Provided information
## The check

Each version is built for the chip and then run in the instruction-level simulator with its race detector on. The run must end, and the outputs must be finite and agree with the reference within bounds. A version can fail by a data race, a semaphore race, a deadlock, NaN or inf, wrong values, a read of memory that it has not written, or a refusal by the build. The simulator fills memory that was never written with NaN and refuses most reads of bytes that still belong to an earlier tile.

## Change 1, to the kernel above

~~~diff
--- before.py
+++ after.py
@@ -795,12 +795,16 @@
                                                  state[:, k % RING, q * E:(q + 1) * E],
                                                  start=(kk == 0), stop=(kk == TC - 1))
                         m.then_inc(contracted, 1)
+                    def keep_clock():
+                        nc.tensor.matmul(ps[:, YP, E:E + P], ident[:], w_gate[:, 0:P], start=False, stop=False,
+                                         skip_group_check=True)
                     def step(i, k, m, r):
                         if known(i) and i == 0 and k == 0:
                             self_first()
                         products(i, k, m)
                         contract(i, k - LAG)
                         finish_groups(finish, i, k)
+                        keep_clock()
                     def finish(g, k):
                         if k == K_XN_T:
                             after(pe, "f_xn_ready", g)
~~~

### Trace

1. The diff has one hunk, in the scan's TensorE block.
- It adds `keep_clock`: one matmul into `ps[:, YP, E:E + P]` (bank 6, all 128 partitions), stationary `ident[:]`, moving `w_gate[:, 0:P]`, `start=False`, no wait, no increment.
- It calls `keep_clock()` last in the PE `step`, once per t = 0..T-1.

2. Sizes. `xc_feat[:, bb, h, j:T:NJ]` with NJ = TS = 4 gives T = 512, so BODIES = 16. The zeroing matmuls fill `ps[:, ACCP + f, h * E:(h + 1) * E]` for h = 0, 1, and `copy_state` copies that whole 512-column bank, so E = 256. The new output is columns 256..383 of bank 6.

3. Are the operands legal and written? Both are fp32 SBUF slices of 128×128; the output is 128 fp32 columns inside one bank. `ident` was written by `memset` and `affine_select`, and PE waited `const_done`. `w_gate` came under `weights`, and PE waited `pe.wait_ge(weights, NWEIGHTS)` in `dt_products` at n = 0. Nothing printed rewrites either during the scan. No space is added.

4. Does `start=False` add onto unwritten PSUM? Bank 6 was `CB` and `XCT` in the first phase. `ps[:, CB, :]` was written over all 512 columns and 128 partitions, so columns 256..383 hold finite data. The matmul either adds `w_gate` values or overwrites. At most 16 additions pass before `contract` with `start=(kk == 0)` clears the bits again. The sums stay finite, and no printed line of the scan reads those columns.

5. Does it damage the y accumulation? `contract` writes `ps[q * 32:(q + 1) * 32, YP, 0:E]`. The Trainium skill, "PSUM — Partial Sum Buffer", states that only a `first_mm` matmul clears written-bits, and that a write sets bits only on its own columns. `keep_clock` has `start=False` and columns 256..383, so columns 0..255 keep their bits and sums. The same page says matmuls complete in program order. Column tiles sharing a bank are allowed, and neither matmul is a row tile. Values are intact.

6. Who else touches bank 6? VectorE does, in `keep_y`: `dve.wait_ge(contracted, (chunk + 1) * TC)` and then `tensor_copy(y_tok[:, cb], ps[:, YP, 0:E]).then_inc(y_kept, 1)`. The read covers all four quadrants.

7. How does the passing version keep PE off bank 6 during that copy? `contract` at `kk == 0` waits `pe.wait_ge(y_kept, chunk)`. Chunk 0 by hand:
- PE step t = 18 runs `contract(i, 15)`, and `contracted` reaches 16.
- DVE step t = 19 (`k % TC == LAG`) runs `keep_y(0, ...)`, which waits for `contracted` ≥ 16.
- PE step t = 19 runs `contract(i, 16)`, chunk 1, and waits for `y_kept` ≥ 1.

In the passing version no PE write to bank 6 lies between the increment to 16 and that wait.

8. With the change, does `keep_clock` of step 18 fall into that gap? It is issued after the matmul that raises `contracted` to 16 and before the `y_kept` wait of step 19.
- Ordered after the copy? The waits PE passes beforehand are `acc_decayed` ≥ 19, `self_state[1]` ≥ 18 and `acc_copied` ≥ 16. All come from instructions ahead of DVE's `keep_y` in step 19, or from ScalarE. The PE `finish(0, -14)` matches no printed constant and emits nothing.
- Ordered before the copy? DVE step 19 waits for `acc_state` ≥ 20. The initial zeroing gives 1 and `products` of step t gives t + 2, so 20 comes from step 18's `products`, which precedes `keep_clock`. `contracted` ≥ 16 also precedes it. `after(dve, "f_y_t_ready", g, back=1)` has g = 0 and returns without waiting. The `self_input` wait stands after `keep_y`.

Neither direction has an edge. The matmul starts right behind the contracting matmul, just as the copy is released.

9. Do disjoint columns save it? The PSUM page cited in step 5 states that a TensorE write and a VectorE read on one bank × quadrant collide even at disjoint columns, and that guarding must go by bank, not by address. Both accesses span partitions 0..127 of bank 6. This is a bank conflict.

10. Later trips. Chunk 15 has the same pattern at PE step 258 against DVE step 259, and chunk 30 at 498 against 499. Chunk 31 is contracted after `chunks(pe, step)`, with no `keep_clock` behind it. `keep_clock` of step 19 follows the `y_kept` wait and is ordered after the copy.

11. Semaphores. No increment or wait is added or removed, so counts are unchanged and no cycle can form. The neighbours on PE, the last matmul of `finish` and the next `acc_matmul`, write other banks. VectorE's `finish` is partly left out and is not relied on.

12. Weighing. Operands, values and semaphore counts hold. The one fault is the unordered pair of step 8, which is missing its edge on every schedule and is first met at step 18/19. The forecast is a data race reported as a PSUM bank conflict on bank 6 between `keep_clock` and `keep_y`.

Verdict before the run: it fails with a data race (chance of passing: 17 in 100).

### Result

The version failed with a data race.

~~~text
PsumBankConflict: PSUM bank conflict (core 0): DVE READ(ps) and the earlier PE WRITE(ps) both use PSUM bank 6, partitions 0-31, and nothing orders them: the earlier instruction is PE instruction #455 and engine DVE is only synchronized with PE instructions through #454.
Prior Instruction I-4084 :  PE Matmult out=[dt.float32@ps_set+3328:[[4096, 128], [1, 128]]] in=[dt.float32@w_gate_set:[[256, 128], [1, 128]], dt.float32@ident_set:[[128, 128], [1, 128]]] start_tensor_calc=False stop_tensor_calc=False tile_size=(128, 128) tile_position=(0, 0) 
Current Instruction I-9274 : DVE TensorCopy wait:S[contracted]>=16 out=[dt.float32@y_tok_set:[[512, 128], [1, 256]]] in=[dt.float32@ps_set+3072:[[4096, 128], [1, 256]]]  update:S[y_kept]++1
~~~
--
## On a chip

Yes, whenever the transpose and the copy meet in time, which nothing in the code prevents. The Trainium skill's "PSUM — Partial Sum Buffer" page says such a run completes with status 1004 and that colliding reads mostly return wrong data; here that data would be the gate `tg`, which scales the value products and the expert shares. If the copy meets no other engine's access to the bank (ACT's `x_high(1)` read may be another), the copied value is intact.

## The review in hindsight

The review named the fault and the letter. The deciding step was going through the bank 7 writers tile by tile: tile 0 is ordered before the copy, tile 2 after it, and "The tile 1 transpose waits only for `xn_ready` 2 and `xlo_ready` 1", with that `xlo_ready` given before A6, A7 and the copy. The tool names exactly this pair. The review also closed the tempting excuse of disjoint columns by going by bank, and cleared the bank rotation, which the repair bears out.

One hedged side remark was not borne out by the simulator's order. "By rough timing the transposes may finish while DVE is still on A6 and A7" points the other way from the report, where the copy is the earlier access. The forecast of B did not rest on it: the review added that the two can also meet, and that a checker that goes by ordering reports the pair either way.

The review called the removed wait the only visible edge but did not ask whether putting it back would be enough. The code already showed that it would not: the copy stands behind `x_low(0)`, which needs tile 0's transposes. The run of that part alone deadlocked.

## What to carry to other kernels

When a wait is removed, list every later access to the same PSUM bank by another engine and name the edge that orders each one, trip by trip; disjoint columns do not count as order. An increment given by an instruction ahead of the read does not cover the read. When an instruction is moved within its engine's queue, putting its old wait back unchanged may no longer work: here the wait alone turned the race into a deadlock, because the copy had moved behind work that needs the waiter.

Activity
Give back exactly the lines above, from the line containing "Yes, whenever the" through the line containing "## The review in hindsight", with both end lines and nothing more.

Output of the exercise
Yes, whenever the transpose and the copy meet in time, which nothing in the code prevents. The Trainium skill's "PSUM — Partial Sum Buffer" page says such a run completes with status 1004 and that colliding reads mostly return wrong data; here that data would be the gate `tg`, which scales the value products and the expert shares. If the copy meets no other engine's access to the bank (ACT's `x_high(1)` read may be another), the copied value is intact.

## The review in hindsight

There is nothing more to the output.